It's not a non-sequitur. The usual reason people believe in a god is because some religious group says that the god exists. Those religious groups usually also claim that their god is good. If they're wrong about the goodness, why shouldn't they be wrong about the existence too?
"God exists and he is good" is mentioned as fact. The evidence of the existence of God would be his goodness - call it miracles if you will.
In a world where you perceive the absence of this goodness removes the only evidence provided. The logical consequence is not that god exists and is malevolent, the logical consequence is that the goodness is not there because God does not exist.
The 'miracles' can easily exist alongside his badness. I'm not sure why everyone makes it out to be either/or. There is no universal law that says being both can't logically be true. I mean, there's an easy way to prove this. If I said humans exist and humans are good, you could point out Hitler, and all it does is prove humans are good and bad, and doesn't test whether they exist. And in fact it doesn't even prove that they aren't good, just that they are also bad.
So if someone says "god exists and he is good" and all you end up doing is disputing the second statement... you didn't even touch the first.
When people say that "god isn't good, therefore he doesn't exist," they are very likely referring specifically to the Abrahamic God, and this is likely the only God they can conceive of as possibly existing.
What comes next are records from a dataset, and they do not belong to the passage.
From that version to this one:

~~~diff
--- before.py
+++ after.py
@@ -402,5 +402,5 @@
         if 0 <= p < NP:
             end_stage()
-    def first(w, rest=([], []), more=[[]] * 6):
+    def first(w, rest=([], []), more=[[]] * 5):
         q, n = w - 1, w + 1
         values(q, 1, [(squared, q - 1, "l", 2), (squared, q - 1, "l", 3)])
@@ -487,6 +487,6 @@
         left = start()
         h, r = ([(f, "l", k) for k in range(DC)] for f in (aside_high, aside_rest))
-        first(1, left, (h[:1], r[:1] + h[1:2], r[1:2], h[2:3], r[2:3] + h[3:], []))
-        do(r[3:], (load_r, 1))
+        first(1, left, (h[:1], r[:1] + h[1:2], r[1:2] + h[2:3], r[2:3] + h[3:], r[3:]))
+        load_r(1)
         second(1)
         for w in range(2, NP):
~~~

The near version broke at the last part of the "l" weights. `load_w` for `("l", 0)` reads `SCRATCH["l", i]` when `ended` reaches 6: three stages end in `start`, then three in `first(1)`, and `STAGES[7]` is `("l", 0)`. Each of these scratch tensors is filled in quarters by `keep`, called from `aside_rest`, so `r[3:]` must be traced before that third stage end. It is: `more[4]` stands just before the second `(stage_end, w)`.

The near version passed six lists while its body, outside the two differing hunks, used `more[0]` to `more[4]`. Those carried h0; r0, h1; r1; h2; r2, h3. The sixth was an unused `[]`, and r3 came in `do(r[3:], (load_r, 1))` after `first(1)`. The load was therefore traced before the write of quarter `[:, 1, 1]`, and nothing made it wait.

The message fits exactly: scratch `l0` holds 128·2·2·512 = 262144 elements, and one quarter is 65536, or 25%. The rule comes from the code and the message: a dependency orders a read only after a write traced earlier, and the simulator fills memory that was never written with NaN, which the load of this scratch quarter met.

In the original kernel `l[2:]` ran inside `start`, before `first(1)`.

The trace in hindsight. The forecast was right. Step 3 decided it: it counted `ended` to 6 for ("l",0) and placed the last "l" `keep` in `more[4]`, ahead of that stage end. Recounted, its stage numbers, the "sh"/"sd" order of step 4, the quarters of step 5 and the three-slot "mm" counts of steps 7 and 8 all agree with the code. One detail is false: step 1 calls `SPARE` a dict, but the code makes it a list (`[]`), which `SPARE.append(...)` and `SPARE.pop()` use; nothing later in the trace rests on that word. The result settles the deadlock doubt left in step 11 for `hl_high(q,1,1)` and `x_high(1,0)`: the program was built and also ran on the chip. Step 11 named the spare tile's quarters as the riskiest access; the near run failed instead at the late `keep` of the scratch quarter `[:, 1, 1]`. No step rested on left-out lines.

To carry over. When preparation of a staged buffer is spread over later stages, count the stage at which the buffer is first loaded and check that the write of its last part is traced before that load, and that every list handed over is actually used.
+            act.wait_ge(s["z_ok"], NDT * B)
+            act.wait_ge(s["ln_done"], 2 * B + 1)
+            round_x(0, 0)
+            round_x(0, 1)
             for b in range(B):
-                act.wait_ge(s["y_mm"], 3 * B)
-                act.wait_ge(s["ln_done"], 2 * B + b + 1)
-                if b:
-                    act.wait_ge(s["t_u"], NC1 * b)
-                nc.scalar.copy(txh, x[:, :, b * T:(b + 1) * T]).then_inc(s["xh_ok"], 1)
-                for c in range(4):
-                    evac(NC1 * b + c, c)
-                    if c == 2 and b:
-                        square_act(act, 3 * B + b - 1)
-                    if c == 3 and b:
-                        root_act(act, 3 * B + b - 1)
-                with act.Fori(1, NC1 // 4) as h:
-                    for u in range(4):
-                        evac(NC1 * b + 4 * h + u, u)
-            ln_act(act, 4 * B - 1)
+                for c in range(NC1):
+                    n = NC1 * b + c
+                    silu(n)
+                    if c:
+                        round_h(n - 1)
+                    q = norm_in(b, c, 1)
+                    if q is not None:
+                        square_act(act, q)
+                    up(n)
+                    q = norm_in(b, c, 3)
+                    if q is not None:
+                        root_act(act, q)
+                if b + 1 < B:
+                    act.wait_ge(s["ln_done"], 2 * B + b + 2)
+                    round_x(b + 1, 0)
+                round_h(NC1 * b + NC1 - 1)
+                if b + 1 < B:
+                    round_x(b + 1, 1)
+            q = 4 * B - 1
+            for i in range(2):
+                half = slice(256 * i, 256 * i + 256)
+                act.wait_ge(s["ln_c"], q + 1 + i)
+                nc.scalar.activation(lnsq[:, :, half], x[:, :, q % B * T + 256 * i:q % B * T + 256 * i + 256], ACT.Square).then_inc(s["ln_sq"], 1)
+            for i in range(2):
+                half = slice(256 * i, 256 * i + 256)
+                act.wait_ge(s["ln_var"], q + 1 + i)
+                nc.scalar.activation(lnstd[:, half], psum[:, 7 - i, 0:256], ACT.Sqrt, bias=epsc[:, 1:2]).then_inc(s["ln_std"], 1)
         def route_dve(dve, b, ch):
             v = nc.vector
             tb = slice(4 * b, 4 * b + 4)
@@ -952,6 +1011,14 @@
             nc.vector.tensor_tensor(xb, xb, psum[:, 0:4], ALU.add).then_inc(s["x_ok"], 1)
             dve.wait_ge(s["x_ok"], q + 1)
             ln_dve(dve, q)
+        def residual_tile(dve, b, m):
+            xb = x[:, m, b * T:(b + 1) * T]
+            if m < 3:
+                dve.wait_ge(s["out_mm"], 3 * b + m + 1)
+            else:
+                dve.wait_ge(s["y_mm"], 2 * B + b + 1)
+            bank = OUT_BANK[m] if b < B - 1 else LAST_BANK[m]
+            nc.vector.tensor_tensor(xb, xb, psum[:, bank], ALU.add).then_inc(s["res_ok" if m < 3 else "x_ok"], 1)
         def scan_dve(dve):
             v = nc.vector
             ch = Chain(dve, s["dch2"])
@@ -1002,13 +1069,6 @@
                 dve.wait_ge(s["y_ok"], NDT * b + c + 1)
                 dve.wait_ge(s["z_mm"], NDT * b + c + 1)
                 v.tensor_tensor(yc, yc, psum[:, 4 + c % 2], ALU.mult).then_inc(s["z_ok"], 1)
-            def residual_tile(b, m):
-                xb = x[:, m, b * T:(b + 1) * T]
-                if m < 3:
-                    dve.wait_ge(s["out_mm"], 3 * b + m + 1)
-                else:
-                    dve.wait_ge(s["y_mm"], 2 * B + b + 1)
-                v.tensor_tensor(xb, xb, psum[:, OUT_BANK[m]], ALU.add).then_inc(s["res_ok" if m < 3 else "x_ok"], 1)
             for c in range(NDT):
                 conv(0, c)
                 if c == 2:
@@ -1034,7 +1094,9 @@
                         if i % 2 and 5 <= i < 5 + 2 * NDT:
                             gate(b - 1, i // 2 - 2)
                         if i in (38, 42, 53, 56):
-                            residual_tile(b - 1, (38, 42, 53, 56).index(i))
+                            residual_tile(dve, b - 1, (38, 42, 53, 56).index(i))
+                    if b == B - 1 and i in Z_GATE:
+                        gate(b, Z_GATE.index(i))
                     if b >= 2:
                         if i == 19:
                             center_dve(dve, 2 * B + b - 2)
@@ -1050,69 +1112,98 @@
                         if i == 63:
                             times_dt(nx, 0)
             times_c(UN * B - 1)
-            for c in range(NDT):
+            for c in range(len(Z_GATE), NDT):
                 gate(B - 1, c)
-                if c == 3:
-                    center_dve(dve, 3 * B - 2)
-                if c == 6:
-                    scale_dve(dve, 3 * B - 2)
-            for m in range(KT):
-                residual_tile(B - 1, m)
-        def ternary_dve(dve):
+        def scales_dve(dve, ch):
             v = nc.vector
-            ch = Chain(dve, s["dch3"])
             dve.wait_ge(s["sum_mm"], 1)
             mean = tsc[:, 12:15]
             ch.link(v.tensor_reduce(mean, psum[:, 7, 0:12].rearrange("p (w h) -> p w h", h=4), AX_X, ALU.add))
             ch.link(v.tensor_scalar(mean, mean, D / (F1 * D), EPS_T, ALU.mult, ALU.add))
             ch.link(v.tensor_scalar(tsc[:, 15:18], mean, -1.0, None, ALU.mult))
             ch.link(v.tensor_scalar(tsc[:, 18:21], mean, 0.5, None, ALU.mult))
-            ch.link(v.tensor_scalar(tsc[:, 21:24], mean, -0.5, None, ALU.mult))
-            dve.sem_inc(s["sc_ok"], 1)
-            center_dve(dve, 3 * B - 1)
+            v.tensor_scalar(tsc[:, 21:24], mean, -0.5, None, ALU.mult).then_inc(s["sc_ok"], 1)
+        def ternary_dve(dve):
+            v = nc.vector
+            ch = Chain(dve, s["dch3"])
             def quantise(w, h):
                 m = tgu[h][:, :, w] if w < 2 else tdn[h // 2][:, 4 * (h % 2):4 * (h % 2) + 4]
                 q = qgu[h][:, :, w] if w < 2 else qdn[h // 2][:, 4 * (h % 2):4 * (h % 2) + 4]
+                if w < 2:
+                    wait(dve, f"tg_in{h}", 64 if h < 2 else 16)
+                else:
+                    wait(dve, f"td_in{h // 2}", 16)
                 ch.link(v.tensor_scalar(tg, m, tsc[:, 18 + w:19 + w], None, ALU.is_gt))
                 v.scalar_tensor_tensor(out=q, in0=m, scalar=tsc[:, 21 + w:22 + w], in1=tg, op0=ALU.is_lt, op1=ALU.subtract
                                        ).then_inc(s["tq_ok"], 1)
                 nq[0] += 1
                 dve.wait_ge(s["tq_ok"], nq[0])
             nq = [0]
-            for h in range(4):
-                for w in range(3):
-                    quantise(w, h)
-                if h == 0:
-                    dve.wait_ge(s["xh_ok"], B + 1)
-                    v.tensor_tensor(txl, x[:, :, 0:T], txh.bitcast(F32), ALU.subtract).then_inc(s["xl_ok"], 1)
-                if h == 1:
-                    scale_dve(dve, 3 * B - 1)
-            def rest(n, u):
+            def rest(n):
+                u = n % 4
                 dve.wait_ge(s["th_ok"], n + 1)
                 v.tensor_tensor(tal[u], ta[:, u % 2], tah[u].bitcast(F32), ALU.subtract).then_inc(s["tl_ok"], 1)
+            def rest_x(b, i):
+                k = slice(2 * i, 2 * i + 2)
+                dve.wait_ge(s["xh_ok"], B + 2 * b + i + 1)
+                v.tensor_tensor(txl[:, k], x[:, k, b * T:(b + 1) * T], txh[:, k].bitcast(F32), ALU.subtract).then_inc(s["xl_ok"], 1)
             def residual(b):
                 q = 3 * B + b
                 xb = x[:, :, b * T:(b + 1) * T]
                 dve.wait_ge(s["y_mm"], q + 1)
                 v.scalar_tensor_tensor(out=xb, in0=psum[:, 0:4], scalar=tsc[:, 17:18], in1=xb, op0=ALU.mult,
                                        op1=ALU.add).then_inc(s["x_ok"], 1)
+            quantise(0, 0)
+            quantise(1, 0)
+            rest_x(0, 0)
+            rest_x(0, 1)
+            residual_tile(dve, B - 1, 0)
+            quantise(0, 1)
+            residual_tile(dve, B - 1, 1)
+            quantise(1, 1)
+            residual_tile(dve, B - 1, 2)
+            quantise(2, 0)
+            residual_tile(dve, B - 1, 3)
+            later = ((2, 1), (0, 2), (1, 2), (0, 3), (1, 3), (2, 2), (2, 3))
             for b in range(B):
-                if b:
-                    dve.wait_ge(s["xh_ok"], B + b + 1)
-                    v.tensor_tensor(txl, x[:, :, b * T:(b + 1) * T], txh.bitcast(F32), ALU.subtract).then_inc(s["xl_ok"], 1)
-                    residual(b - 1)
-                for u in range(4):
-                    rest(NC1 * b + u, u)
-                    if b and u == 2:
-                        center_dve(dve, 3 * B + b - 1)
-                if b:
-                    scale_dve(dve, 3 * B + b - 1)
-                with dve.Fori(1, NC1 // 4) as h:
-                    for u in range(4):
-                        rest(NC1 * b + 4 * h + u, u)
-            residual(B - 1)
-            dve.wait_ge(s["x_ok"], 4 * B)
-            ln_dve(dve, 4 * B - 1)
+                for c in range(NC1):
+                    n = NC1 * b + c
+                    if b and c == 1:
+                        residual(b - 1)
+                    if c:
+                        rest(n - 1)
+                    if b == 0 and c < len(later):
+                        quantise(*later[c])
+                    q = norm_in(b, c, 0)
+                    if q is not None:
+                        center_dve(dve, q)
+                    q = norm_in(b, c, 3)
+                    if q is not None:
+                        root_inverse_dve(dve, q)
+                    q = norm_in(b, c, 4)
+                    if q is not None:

Of course you're correct that, in the abstract, the set of potential divine deities is infinite. But most people in the Western world turning away from religion are turning away from some flavor of the Abrahamic religious complex.
It's interesting you bring up the Abrahamic God, because the old testament specifically describes Him as, among other things,
- Jealous
- "Full of wrath"
- Vengeful
- Willing to harden hearts (make people resistant to obedience)
- demanding and severe
- prone to tempting or testing people
These are not my pejorative statements, but the literal language used, at least in the English translations. It seems the idea that the Abrahamic God is just trying to make everyone's life better all the time is a more modern western invention. I don't think it was common even 150 years ago.
There are a lot of problems with trying to tease a coherent overarching narrative, much less a coherent morality, out of a canon that has nothing of the sort. There are part of the Old Testament that were likely written before the Israelites were even monotheist. The Gnostics found the contradiction so irreconcilable they decided the God of the Old Testament was really an evil god who created our fundamentally flawed material universe as a prison.
There is no "God" of the Bible per se because the "Bible" itself is a, dare I say it, social construct and "God" is a mirror that people hold up to reflect their understanding of nature and morality, and that that context is always subjective and transitory. To me that conversation that humanity has with itself over time as it tries to reconcile a chaotic and arbitrary universe is far more interesting than anything one learns in Sunday School.
That depends on how once conceives god. For instance, Anselm defined god as a being than which no greater can be conceived. If one accepts that definition, it is in fact a sequitur.